▶ [EXTRACTED DATA]
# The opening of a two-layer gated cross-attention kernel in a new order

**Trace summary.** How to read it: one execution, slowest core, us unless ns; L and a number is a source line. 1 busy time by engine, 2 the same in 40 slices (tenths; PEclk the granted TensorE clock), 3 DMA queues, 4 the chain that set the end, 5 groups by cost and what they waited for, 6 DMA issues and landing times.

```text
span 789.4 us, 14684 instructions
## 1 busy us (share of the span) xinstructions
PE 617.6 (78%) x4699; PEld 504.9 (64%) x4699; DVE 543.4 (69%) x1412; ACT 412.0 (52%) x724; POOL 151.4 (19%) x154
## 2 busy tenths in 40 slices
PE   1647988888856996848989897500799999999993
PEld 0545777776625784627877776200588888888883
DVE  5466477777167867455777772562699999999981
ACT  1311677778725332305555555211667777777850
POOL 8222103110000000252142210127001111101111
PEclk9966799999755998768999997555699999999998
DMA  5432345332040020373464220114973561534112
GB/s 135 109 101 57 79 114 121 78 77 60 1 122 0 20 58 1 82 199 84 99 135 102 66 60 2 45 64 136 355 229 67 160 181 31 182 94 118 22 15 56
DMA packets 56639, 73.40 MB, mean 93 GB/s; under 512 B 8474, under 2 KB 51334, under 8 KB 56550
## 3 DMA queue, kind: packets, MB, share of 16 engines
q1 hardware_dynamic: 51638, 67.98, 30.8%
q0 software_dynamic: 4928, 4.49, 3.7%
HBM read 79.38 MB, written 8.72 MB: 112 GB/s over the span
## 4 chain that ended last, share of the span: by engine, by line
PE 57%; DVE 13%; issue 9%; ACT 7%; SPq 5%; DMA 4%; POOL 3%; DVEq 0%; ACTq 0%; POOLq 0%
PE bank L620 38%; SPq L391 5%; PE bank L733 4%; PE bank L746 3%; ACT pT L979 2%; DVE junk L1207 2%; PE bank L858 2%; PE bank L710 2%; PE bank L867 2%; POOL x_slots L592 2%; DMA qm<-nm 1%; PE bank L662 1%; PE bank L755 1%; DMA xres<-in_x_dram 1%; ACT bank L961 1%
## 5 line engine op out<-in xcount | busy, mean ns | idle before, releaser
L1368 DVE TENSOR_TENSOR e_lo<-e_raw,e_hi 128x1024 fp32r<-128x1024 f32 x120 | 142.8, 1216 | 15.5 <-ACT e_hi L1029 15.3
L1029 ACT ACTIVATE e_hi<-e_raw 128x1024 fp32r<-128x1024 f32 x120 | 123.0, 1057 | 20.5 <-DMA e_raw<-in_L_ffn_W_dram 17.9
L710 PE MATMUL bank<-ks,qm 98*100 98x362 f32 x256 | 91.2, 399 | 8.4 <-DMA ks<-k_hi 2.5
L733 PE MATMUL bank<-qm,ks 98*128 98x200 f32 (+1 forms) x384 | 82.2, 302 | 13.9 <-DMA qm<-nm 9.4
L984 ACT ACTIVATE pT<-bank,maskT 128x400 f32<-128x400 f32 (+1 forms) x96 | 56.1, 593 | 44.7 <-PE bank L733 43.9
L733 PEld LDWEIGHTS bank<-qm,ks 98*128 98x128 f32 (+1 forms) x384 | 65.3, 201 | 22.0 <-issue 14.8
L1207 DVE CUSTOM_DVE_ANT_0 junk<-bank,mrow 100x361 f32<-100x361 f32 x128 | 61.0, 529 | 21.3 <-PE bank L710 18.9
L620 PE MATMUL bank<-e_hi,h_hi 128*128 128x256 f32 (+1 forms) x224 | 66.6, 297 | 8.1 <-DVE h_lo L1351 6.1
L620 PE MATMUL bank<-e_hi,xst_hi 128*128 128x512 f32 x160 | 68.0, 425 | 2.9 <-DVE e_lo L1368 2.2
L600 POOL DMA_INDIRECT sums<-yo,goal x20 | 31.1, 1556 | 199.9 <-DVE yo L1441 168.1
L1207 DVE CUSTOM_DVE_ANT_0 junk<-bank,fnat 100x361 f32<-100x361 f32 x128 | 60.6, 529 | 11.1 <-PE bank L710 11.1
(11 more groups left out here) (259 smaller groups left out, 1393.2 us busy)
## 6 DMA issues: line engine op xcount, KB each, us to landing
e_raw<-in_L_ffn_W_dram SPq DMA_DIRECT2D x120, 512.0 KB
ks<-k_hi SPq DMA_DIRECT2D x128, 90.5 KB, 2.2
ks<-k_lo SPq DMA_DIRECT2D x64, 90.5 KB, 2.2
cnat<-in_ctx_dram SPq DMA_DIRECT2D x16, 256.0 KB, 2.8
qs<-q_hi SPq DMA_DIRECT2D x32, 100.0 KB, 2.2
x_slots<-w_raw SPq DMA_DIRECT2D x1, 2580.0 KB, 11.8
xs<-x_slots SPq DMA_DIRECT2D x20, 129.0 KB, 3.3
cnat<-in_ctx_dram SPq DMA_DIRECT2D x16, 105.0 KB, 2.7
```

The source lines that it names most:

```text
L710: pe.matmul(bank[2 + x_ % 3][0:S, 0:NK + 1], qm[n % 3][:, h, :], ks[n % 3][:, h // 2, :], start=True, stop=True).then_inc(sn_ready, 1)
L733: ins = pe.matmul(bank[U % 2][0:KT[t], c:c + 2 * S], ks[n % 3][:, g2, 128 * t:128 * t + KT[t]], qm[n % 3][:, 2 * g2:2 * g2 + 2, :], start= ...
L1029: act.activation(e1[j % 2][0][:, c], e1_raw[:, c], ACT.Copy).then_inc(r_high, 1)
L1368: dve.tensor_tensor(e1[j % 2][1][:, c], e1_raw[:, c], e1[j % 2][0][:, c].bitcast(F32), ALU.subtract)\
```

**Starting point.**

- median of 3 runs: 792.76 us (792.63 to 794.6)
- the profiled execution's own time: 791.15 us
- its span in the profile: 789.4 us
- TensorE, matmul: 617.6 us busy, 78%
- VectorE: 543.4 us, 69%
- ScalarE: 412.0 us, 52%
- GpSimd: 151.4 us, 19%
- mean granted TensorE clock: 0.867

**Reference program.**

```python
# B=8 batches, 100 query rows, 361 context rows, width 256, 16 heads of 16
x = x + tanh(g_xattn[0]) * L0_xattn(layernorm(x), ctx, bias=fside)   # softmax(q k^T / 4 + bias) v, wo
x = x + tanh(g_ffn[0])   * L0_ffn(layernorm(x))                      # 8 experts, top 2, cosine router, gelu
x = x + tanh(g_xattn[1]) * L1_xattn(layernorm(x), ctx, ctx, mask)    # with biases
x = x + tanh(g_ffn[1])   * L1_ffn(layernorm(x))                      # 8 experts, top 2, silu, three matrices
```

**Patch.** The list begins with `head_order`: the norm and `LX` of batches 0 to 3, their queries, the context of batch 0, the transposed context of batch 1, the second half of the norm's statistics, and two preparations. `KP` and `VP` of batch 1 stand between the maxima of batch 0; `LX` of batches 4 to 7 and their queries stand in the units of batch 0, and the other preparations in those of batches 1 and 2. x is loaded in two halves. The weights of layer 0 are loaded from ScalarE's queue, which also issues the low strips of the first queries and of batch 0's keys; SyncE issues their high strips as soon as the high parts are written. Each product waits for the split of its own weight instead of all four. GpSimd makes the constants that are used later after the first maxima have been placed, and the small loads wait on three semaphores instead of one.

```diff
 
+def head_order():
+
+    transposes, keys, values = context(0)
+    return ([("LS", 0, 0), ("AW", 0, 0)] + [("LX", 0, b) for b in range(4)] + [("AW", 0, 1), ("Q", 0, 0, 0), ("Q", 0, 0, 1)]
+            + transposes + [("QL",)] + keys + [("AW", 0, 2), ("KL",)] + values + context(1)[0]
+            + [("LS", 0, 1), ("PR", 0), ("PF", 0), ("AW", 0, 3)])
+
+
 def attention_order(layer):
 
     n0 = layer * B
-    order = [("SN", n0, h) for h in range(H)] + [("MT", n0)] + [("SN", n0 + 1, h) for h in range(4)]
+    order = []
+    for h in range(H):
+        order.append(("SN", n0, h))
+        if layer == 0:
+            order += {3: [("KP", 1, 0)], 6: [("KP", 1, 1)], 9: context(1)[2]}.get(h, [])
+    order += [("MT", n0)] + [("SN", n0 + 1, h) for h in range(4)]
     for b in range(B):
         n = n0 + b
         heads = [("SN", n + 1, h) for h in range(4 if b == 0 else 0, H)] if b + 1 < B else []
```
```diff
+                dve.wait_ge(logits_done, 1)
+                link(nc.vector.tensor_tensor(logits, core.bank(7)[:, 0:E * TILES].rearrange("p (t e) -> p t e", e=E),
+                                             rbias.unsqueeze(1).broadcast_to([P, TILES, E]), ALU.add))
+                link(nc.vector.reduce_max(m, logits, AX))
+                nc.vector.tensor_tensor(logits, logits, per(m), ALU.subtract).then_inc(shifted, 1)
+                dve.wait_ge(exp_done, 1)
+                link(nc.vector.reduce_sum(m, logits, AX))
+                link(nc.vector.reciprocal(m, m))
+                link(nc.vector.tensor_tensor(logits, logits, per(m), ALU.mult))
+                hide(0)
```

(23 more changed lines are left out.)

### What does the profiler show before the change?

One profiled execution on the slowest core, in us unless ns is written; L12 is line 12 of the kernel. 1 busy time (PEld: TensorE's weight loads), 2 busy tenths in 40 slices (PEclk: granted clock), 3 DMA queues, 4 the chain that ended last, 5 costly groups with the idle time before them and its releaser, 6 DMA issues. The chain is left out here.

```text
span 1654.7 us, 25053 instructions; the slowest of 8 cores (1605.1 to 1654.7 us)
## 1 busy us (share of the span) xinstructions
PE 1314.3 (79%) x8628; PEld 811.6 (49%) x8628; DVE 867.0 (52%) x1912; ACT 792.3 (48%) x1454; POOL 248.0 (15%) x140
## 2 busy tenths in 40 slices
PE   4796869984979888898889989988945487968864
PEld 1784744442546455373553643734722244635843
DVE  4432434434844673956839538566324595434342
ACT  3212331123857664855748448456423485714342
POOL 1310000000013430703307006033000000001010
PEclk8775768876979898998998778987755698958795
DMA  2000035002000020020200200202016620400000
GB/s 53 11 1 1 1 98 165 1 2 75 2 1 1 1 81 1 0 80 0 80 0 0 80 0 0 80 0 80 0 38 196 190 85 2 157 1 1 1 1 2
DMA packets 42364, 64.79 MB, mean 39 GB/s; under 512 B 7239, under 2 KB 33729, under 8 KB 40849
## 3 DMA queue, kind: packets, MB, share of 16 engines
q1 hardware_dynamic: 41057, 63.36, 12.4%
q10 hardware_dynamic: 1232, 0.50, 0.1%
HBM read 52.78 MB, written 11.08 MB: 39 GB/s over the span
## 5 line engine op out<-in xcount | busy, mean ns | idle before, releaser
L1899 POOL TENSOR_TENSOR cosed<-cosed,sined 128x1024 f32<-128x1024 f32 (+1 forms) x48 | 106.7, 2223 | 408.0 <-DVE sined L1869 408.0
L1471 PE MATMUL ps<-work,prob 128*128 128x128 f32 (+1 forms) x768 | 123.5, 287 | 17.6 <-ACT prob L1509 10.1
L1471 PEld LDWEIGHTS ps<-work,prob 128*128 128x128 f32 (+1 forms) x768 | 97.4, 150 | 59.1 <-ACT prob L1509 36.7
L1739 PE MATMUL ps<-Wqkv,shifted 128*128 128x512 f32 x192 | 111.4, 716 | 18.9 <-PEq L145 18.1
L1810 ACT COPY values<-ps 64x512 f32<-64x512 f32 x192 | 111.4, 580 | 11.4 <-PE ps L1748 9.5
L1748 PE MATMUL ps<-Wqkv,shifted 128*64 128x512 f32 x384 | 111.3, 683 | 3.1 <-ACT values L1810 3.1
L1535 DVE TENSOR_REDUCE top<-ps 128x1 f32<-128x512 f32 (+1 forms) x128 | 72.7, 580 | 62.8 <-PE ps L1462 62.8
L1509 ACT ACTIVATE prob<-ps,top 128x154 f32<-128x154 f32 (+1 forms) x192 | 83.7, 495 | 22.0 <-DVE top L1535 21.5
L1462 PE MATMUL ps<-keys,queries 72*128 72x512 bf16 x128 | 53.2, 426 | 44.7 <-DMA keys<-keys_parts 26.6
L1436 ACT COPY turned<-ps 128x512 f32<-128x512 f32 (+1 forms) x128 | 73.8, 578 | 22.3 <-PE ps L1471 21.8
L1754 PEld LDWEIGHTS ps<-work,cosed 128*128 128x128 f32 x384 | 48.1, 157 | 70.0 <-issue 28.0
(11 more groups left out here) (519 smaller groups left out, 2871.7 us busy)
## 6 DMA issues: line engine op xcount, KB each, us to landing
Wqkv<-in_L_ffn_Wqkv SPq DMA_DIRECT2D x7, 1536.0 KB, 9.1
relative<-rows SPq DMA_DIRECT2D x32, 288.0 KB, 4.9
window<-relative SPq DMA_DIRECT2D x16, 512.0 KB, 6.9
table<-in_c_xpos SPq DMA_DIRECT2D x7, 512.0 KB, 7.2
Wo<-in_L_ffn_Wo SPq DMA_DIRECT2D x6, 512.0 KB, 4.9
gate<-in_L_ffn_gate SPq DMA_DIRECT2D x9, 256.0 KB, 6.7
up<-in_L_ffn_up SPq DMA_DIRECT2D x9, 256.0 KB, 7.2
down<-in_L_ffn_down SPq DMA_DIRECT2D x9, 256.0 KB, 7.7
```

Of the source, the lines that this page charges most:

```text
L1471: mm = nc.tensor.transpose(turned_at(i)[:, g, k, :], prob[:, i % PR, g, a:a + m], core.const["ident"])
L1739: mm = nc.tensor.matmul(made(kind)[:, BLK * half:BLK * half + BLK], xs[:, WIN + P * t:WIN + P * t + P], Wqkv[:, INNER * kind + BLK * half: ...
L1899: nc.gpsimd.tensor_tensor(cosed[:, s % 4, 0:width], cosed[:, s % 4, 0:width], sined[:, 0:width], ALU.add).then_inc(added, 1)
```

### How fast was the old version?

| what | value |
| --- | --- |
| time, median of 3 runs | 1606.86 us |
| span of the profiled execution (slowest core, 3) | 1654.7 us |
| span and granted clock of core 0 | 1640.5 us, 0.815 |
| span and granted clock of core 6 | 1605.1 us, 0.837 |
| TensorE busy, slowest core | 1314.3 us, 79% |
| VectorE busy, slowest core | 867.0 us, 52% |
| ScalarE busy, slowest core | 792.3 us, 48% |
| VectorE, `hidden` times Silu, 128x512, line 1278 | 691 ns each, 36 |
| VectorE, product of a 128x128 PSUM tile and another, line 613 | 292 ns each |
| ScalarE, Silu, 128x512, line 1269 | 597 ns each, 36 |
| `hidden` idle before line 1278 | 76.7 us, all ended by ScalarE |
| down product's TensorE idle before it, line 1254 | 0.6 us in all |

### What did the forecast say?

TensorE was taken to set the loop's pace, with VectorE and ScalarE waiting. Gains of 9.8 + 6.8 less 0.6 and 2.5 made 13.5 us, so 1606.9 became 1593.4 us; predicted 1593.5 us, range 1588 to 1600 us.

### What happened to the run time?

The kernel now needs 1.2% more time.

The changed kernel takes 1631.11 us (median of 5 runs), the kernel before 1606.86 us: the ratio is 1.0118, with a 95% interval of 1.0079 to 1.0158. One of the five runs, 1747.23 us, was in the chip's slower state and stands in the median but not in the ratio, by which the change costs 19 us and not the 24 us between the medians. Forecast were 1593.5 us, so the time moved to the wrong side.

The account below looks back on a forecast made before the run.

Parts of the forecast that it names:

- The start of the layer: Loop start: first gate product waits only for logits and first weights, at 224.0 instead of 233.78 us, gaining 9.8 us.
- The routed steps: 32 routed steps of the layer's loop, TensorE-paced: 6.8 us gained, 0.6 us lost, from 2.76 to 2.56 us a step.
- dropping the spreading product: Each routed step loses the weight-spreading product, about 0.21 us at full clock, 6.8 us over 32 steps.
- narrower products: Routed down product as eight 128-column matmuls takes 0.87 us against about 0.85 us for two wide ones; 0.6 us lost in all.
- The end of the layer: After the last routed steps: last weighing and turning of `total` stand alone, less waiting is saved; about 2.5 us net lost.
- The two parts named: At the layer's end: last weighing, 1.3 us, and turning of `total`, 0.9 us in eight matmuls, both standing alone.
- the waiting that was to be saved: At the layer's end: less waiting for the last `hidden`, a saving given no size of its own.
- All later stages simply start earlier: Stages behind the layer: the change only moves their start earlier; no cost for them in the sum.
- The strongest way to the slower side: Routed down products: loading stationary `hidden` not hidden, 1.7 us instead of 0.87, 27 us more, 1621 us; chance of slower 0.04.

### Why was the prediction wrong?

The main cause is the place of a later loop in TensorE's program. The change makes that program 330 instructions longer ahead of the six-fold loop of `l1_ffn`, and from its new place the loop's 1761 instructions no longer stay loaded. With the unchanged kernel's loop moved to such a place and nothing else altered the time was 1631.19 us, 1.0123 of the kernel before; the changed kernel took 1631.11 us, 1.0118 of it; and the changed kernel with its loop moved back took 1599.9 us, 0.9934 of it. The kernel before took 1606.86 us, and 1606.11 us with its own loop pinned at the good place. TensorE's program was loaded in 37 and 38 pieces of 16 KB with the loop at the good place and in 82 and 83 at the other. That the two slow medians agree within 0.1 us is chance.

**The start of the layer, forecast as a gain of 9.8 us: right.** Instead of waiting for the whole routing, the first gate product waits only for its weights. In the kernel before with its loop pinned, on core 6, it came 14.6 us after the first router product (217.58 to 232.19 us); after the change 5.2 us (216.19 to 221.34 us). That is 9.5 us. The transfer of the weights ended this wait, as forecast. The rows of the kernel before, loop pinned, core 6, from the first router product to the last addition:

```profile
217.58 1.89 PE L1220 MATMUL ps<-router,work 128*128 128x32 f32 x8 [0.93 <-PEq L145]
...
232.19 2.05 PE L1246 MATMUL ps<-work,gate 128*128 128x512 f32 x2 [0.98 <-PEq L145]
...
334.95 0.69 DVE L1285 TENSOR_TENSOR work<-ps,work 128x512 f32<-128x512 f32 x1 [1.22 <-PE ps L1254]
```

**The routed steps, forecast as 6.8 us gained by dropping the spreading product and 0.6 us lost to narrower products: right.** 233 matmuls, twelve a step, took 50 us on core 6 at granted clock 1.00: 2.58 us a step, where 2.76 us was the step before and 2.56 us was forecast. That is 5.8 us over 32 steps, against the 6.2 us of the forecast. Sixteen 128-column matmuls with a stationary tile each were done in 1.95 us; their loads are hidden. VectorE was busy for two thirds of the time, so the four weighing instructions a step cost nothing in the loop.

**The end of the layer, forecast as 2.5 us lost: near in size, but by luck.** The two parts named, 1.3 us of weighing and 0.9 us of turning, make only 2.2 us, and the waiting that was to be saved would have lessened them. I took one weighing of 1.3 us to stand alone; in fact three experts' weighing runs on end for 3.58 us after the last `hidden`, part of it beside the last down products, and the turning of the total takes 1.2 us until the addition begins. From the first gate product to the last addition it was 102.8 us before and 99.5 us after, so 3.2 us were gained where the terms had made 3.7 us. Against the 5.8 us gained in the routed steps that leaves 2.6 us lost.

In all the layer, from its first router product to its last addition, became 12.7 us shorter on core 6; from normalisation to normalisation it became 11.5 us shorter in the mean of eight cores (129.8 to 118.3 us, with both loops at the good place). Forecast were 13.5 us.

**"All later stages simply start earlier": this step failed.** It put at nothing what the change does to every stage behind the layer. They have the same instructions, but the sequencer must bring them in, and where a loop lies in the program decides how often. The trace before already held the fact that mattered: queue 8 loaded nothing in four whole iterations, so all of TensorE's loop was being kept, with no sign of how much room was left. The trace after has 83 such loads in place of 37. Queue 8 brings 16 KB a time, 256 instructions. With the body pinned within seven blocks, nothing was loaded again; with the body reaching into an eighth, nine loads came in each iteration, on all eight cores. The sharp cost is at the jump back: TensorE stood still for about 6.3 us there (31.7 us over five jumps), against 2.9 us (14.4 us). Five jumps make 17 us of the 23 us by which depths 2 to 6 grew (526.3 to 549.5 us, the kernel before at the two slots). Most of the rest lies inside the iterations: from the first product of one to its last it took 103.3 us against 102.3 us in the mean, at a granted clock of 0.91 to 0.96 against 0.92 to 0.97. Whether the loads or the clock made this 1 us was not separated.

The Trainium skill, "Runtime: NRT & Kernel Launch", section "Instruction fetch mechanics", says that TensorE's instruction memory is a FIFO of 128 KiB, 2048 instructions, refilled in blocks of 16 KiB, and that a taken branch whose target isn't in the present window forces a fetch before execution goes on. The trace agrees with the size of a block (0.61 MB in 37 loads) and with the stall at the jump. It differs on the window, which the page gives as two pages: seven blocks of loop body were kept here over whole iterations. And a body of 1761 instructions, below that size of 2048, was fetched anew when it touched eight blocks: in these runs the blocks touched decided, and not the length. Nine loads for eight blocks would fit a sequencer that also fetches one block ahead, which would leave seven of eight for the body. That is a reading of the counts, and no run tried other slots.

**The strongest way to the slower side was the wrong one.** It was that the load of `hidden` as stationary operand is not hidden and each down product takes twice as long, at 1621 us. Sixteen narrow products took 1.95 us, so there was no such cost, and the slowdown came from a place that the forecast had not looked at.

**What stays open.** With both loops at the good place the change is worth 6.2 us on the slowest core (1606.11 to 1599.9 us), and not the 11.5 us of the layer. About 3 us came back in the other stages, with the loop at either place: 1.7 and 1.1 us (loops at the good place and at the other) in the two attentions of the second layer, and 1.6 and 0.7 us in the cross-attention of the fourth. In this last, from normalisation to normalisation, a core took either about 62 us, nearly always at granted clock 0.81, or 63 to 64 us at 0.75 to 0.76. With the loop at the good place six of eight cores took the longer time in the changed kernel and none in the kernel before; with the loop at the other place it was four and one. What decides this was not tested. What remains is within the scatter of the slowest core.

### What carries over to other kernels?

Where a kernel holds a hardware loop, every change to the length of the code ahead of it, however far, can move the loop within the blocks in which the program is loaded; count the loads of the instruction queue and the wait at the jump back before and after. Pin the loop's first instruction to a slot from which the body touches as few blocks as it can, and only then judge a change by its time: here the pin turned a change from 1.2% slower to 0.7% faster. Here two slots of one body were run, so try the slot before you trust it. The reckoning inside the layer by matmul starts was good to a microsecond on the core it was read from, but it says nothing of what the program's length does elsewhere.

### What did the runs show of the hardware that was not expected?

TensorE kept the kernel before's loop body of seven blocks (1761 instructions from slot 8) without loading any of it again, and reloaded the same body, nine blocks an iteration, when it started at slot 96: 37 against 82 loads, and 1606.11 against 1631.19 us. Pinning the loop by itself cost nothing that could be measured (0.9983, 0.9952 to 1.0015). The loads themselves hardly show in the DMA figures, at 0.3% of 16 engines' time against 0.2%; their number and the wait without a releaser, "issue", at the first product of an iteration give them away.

▶ [WHAT TO DO] Across the whole listing above, report each line that includes "subtract".

▶ [TASK SOLUTION]
L1368: dve.tensor_tensor(e1[j % 2][1][:, c], e1_raw[:, c], e1[j % 2][0][:, c].bitcast(F32), ALU.subtract)\
+                nc.vector.tensor_tensor(logits, logits, per(m), ALU.subtract).then_inc(shifted, 1)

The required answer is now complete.